The research from the investment platform Interactive Investor found that helping grown-up kids with the cost of university education was more popular than contributing to a deposit for a home.

Other ways parents support their children financially include allowing them to stay at home rent-free, with 50% of respondents saying they are doing this.

Parents are also buying cars for their children or helping them with car-related expenses, with 46% of respondents chipping in this way.

More than a quarter of parents said they have contributed to a savings account for their children, with 23% paying towards an Individual Savings Account (ISA) for their adult child.

A less popular choice, albeit still something done by one in 10 parents, was paying into a pension for their adult children. Non-financial assistance included helping with childcare.

Becky O’Connor, Head of Pensions and Savings at Interactive Investor, said:

“There is a lot of attention given to how the Bank of Mum and Dad can help with buying a first home, but this unofficial institution is busy in many other areas of financial support for adult children, too. More than half of respondents had helped with their adult children’s university costs and allowed them to stay at home, rent-free. A large proportion had also helped with car costs, as well as house deposits. The high percentage of older people helping out their adult children reflects a depressing reality: that it is difficult, if not impossible, to manage these life milestones without any parental help. The poll suggests that the younger generation is strained financially, dependent on their parents for many ‘big ticket’ costs that would be beyond their ability to save for.

“Parents have become the gatekeepers to their children’s adulthood; the wealth level of the previous generation ultimately determining which milestones are achievable and which are not. That’s just those whose parents are able to help, of course. The scale of the assistance also demonstrates how the odds are stacked against those whose parents can’t help when it comes to wealth accumulation. It’s an economic dependence that can have practical and emotional consequences, both for the parents, who may not have foreseen having to support their children quite so far into adulthood, and for the children, who may want to be financially independent, but find they cannot yet manage it. It also has social consequences, for instance, through young adults delaying having children or choosing not to go to university.

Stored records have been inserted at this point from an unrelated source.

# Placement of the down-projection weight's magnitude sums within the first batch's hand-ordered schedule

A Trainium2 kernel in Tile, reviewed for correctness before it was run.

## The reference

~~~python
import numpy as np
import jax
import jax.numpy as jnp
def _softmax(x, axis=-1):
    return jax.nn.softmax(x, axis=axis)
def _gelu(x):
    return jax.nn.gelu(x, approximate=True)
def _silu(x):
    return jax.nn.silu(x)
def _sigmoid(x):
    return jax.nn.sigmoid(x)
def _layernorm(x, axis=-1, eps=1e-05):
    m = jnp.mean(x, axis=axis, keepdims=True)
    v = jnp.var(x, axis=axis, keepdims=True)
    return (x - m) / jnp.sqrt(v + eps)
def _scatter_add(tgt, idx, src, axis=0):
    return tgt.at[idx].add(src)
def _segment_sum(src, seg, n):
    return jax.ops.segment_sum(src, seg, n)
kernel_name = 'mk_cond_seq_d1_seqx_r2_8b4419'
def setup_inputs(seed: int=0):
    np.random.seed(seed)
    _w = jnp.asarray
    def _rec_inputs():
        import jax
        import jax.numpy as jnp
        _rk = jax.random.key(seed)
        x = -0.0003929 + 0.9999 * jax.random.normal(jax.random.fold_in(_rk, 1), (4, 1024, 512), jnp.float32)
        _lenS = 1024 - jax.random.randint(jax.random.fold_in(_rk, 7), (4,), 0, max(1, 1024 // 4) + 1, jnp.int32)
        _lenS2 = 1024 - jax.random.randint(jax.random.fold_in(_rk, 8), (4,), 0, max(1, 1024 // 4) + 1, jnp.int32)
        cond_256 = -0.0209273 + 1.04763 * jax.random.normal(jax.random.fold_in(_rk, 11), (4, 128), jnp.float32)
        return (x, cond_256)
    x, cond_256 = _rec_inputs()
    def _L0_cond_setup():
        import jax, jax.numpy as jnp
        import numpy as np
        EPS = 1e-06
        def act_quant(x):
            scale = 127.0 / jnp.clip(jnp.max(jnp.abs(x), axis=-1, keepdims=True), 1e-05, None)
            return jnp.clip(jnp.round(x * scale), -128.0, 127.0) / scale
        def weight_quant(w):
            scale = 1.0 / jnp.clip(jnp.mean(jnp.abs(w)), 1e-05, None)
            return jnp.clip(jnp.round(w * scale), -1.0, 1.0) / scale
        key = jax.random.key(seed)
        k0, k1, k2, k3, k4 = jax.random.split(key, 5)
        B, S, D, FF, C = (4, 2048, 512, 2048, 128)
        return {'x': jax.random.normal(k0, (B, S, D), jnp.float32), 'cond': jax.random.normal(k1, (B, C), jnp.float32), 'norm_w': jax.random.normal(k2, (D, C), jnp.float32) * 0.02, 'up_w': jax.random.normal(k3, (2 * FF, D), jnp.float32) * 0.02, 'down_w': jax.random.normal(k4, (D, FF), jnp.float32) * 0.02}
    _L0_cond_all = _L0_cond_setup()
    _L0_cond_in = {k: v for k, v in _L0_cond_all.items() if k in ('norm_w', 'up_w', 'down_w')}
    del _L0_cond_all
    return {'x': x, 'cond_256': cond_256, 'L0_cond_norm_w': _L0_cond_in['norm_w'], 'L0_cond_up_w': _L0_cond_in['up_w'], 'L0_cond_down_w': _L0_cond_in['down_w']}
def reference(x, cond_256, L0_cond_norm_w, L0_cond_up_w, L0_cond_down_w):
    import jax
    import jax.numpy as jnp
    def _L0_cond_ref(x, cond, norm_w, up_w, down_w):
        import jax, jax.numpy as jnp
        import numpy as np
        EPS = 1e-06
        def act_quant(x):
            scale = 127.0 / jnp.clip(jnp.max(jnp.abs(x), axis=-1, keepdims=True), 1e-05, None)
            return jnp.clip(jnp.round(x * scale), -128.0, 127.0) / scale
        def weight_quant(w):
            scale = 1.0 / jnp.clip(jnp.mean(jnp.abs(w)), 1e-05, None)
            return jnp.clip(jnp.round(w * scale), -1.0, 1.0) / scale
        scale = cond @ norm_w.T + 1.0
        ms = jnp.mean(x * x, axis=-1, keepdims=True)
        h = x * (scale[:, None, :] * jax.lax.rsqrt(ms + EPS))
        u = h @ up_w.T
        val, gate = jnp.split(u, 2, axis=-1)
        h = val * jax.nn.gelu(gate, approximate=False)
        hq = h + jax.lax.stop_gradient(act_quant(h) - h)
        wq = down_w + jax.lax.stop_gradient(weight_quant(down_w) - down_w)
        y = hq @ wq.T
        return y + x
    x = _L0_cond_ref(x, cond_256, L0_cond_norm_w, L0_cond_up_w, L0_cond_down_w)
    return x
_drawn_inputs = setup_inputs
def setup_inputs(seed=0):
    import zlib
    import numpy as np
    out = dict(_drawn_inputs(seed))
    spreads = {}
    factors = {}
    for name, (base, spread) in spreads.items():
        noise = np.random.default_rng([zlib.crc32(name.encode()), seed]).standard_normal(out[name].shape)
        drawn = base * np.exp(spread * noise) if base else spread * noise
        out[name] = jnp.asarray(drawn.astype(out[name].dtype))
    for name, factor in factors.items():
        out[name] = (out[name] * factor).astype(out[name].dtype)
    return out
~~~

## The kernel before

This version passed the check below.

“Among those parents who are able to help, it’s heartening to see payments into pensions and ISAs feature among the responses – a recognition that there are other ways to assist beyond leg-ups onto the property ladder and where the rewards might not be reaped for decades to come. A pension top-up, though perhaps less welcome than a lump sum that can be used in the here and now, could be extremely valuable one day.”

While parental generosity is to be applauded, you must factor any gifts or financial support into your Financial Plan to ensure they are affordable in the long term.